== EXTRACTED ENTRIES

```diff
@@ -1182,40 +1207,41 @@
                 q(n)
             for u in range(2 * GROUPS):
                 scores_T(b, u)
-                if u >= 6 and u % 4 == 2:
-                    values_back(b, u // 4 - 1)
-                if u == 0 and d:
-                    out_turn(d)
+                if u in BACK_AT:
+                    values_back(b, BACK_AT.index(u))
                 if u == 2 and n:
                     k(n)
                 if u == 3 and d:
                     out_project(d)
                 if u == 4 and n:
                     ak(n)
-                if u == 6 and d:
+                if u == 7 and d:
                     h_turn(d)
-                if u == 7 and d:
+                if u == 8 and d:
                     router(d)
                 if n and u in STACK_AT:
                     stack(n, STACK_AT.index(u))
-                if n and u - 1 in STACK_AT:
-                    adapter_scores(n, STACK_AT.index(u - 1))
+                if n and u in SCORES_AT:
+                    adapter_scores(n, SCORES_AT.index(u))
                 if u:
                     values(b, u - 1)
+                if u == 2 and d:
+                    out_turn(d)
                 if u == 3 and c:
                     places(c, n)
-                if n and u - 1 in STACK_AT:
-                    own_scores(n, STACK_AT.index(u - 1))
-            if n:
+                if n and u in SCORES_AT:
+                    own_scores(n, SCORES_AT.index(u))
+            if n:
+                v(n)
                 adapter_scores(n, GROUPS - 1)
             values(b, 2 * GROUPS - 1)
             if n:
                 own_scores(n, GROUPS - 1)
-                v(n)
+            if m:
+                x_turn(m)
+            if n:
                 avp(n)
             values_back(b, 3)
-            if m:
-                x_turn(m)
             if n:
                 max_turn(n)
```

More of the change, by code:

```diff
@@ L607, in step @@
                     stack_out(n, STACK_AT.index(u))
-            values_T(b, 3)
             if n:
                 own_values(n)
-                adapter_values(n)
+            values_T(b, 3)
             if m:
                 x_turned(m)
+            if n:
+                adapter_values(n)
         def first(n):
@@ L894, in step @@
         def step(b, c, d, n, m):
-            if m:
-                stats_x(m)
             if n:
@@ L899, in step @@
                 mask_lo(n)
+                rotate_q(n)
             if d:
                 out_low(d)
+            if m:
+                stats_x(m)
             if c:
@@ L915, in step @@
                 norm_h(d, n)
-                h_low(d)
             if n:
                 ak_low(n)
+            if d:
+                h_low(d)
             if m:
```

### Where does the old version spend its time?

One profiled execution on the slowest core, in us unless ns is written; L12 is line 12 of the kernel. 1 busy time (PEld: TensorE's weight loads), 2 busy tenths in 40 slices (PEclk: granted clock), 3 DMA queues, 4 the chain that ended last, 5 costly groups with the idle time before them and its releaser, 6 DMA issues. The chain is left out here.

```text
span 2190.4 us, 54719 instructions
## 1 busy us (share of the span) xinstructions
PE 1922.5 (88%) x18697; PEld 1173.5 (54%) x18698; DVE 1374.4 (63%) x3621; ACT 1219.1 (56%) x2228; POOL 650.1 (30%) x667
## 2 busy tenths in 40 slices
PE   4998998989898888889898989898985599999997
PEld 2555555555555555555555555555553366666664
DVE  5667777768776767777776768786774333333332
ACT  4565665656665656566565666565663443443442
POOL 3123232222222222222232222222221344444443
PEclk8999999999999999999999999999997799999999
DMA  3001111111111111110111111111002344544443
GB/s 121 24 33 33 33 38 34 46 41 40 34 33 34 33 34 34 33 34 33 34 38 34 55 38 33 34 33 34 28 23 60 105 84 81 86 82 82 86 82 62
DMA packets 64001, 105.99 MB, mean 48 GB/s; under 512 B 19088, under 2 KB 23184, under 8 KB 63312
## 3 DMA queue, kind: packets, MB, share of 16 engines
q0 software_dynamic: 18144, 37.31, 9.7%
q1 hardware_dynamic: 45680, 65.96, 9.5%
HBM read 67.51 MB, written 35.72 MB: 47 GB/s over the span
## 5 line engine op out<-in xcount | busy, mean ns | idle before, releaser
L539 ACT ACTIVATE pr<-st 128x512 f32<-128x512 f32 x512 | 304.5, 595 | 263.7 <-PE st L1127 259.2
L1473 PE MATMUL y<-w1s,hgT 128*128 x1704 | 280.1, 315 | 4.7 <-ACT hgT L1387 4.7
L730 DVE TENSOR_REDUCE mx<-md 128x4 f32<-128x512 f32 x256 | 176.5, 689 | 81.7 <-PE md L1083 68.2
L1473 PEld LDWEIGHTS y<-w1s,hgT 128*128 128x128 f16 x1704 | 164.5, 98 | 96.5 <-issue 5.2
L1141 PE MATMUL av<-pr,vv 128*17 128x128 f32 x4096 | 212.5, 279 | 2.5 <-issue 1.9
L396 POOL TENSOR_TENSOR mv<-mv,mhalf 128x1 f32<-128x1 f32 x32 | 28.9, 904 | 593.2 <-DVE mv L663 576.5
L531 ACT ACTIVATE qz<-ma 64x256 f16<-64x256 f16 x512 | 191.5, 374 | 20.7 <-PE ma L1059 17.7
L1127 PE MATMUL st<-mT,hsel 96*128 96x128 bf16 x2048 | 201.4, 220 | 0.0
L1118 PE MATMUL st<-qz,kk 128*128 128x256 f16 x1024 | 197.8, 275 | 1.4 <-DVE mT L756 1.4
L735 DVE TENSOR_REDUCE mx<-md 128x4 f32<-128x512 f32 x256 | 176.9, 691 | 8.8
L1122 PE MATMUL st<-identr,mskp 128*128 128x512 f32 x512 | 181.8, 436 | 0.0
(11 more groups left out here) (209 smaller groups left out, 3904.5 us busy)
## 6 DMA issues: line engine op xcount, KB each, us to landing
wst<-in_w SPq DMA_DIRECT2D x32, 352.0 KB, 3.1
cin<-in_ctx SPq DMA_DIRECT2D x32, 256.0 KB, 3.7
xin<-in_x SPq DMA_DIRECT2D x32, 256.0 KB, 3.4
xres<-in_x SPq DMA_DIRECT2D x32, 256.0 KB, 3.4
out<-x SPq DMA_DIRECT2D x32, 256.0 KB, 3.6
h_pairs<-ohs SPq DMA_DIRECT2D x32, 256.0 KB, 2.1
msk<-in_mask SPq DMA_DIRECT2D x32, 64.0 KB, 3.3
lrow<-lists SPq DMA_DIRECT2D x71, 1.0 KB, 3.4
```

====

Go through the listing, and whenever a line contains the string "step", copy that line.

SOLUTION -
@@ L607, in step @@
@@ L894, in step @@
         def step(b, c, d, n, m):
@@ L899, in step @@
@@ L915, in step @@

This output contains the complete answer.